▶ _Brief_
Repeat verbatim, and only, the lines of the data below, beginning at the line that contains "12. Weighing. The" and stopping after the line that contains "READ(raw) without proper".

[Opening Records shown section]

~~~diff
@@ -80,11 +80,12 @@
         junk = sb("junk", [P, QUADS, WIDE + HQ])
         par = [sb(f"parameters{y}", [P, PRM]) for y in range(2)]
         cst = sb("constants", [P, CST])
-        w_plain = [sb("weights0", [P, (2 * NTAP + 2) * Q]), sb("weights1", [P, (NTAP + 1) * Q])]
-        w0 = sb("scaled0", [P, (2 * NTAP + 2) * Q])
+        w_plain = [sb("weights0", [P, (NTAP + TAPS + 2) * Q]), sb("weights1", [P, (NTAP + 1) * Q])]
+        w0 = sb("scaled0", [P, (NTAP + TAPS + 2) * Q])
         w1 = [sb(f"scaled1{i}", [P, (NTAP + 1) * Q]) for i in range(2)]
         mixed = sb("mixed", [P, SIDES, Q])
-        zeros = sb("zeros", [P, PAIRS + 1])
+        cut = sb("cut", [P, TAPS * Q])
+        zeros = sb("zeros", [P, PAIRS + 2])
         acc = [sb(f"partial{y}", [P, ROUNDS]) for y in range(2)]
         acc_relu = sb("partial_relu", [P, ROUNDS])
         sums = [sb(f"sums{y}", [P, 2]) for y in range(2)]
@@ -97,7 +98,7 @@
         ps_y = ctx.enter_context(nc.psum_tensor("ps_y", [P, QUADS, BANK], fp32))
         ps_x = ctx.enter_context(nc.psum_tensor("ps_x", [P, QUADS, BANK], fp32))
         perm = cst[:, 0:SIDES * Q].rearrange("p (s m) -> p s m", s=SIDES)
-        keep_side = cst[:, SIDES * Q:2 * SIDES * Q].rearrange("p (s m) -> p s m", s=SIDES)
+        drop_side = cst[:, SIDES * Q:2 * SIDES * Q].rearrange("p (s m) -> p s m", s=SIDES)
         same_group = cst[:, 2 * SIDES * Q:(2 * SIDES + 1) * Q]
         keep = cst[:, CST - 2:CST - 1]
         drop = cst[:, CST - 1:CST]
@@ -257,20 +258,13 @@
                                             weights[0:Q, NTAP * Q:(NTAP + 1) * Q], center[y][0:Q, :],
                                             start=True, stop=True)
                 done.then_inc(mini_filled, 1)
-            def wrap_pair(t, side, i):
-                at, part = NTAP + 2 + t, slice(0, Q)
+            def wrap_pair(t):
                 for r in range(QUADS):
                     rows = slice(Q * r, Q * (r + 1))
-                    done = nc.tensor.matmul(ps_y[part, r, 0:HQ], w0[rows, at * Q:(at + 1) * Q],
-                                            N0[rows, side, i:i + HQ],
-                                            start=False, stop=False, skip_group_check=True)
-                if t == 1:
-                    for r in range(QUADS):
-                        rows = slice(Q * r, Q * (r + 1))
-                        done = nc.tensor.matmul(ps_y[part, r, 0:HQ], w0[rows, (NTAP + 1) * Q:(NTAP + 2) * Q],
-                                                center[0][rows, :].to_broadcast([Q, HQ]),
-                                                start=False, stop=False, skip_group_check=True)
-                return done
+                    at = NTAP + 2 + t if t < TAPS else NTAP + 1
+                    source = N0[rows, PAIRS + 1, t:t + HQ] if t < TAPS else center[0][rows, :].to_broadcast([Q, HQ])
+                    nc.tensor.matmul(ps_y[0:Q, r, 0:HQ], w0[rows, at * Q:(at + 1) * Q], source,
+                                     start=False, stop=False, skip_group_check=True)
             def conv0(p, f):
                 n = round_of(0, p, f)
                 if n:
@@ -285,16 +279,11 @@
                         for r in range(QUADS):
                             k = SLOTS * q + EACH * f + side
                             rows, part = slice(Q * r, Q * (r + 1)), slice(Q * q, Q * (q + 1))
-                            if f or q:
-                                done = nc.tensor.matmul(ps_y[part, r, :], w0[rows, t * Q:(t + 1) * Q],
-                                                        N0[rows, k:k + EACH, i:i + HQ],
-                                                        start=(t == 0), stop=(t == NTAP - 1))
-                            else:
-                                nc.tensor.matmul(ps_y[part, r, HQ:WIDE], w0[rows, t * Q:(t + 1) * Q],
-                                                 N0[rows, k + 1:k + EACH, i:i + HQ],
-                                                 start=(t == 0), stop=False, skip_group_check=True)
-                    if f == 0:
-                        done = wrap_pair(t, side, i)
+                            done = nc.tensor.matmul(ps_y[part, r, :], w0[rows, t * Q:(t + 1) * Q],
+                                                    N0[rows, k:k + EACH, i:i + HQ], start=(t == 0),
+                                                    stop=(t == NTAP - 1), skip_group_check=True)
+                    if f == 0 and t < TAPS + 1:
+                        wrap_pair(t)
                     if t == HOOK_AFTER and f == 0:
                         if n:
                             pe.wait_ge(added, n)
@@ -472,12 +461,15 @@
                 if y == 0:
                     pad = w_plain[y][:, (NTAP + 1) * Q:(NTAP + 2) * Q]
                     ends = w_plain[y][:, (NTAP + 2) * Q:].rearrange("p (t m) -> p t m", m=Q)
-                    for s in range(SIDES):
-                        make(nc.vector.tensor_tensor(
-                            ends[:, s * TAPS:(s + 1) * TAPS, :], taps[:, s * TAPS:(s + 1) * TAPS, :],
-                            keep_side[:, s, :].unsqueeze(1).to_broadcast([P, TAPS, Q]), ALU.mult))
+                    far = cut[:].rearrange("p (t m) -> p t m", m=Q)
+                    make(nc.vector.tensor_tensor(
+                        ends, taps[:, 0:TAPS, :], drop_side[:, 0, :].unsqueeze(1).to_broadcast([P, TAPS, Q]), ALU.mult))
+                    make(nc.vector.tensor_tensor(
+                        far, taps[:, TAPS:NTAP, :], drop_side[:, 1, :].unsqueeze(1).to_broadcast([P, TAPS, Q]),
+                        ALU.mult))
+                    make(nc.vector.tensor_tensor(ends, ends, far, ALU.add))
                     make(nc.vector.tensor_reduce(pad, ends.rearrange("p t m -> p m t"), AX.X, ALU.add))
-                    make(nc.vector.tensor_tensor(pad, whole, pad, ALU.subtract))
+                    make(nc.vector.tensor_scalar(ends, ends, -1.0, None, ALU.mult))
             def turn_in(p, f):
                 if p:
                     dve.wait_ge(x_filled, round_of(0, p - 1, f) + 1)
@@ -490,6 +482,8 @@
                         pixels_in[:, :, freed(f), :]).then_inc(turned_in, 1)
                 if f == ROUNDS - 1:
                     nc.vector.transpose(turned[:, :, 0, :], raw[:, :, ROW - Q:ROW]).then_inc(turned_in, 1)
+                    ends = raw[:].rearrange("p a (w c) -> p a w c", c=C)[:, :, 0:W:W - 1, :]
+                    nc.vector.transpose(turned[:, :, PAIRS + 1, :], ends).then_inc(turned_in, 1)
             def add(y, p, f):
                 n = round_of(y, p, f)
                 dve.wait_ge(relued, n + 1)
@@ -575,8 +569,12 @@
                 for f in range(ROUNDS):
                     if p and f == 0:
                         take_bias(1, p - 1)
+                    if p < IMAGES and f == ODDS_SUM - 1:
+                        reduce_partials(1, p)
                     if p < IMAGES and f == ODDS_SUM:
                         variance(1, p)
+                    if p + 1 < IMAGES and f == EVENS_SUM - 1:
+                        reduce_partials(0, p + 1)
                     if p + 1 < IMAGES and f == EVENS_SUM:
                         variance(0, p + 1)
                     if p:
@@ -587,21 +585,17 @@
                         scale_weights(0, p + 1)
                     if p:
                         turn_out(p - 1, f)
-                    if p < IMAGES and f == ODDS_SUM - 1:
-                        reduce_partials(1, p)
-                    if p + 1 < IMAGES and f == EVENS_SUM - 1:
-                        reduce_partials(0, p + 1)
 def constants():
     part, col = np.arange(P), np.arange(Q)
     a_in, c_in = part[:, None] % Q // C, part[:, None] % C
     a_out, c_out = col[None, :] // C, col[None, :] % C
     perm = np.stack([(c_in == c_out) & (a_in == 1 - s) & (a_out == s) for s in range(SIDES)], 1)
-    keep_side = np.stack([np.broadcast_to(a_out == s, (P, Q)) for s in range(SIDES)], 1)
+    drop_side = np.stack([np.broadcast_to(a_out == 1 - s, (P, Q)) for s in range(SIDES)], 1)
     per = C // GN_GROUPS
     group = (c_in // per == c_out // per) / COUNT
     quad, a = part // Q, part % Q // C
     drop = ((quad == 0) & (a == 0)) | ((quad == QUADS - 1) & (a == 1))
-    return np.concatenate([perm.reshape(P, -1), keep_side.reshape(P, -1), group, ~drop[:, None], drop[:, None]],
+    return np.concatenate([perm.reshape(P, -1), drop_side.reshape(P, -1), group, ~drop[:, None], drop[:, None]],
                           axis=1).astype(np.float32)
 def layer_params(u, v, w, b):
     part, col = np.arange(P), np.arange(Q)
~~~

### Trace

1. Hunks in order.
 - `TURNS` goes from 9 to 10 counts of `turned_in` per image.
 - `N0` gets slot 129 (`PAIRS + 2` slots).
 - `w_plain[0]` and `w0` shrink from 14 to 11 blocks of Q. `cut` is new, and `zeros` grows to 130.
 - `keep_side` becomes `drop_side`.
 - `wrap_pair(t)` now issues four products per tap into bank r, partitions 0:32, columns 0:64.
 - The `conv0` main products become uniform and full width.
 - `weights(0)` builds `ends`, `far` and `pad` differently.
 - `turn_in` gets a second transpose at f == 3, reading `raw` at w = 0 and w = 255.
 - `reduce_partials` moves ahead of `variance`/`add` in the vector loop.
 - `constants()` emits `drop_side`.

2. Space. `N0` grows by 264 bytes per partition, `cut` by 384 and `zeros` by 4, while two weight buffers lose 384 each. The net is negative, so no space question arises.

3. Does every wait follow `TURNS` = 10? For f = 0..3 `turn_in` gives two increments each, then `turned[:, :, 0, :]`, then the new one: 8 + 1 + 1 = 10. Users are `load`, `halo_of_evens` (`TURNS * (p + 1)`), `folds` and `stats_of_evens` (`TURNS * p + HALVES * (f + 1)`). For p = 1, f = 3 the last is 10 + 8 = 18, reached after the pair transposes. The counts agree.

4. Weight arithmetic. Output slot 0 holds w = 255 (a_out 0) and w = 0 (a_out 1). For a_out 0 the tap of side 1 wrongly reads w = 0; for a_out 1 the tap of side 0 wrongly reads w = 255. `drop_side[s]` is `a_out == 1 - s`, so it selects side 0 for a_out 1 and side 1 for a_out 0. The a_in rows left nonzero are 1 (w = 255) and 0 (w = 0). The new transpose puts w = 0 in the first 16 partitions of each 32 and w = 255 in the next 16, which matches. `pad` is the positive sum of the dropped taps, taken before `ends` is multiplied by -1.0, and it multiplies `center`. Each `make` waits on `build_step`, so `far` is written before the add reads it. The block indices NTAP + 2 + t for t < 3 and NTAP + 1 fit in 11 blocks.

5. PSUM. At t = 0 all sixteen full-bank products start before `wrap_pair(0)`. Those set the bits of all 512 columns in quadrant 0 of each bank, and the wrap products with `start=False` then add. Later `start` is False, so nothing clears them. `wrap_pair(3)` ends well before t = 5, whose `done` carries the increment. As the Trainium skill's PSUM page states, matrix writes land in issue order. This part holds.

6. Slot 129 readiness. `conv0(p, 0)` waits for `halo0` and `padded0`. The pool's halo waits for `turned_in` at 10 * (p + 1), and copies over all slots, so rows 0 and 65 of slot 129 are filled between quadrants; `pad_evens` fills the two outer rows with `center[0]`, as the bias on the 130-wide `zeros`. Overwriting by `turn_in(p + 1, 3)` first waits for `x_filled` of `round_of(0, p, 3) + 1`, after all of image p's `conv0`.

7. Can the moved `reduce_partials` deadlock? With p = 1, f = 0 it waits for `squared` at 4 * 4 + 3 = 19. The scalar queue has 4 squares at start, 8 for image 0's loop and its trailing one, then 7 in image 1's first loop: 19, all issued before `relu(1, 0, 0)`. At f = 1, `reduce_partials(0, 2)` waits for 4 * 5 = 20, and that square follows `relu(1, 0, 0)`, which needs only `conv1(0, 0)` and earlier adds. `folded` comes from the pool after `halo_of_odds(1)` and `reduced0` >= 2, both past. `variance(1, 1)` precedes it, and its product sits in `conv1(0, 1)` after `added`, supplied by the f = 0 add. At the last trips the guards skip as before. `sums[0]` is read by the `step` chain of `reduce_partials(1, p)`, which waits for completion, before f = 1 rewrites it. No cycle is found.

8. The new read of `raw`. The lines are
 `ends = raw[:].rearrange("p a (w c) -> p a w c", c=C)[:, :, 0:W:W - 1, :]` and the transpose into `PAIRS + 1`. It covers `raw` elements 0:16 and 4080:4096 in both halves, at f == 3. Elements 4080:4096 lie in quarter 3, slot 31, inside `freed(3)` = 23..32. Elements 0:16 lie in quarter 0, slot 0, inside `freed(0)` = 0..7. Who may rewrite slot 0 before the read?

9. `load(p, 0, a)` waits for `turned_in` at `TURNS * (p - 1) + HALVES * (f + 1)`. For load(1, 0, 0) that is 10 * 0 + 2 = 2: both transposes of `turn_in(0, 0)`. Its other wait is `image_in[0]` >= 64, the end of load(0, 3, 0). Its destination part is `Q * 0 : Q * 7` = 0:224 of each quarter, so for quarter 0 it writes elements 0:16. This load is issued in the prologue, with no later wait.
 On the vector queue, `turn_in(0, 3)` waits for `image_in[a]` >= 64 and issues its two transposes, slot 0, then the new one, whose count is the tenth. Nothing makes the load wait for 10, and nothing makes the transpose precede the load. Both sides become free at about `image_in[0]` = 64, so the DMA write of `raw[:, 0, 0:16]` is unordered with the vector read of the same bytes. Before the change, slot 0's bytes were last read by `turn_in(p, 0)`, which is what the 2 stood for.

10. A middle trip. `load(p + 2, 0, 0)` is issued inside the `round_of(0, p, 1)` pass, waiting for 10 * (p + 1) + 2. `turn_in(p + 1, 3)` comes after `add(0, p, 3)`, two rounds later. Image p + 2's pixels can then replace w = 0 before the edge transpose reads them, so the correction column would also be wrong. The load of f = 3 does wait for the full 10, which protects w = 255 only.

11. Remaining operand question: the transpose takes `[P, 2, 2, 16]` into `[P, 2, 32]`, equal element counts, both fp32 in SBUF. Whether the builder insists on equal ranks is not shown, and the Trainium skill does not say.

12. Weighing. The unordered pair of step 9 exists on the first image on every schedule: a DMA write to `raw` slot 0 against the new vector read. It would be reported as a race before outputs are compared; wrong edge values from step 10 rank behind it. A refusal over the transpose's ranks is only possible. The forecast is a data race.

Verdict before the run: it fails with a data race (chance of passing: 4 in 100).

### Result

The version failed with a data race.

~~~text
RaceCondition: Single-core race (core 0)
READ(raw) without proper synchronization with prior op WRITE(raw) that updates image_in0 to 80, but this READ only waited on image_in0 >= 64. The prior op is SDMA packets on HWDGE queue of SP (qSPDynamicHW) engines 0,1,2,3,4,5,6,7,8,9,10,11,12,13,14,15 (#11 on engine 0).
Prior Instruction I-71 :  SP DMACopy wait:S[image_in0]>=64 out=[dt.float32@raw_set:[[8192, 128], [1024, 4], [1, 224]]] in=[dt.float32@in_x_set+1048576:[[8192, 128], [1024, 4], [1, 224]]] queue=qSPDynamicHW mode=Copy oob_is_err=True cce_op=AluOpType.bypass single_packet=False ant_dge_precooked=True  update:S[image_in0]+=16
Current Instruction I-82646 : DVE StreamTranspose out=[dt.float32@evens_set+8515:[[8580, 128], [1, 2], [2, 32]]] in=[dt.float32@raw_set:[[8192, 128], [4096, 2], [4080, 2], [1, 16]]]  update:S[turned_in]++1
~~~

[Closing Records shown section]

▶ _Finished task_
12. Weighing. The unordered pair of step 9 exists on the first image on every schedule: a DMA write to `raw` slot 0 against the new vector read. It would be reported as a race before outputs are compared; wrong edge values from step 10 rank behind it. A refusal over the transpose's ranks is only possible. The forecast is a data race.

Verdict before the run: it fails with a data race (chance of passing: 4 in 100).

### Result

The version failed with a data race.

~~~text
RaceCondition: Single-core race (core 0)
READ(raw) without proper synchronization with prior op WRITE(raw) that updates image_in0 to 80, but this READ only waited on image_in0 >= 64. The prior op is SDMA packets on HWDGE queue of SP (qSPDynamicHW) engines 0,1,2,3,4,5,6,7,8,9,10,11,12,13,14,15 (#11 on engine 0).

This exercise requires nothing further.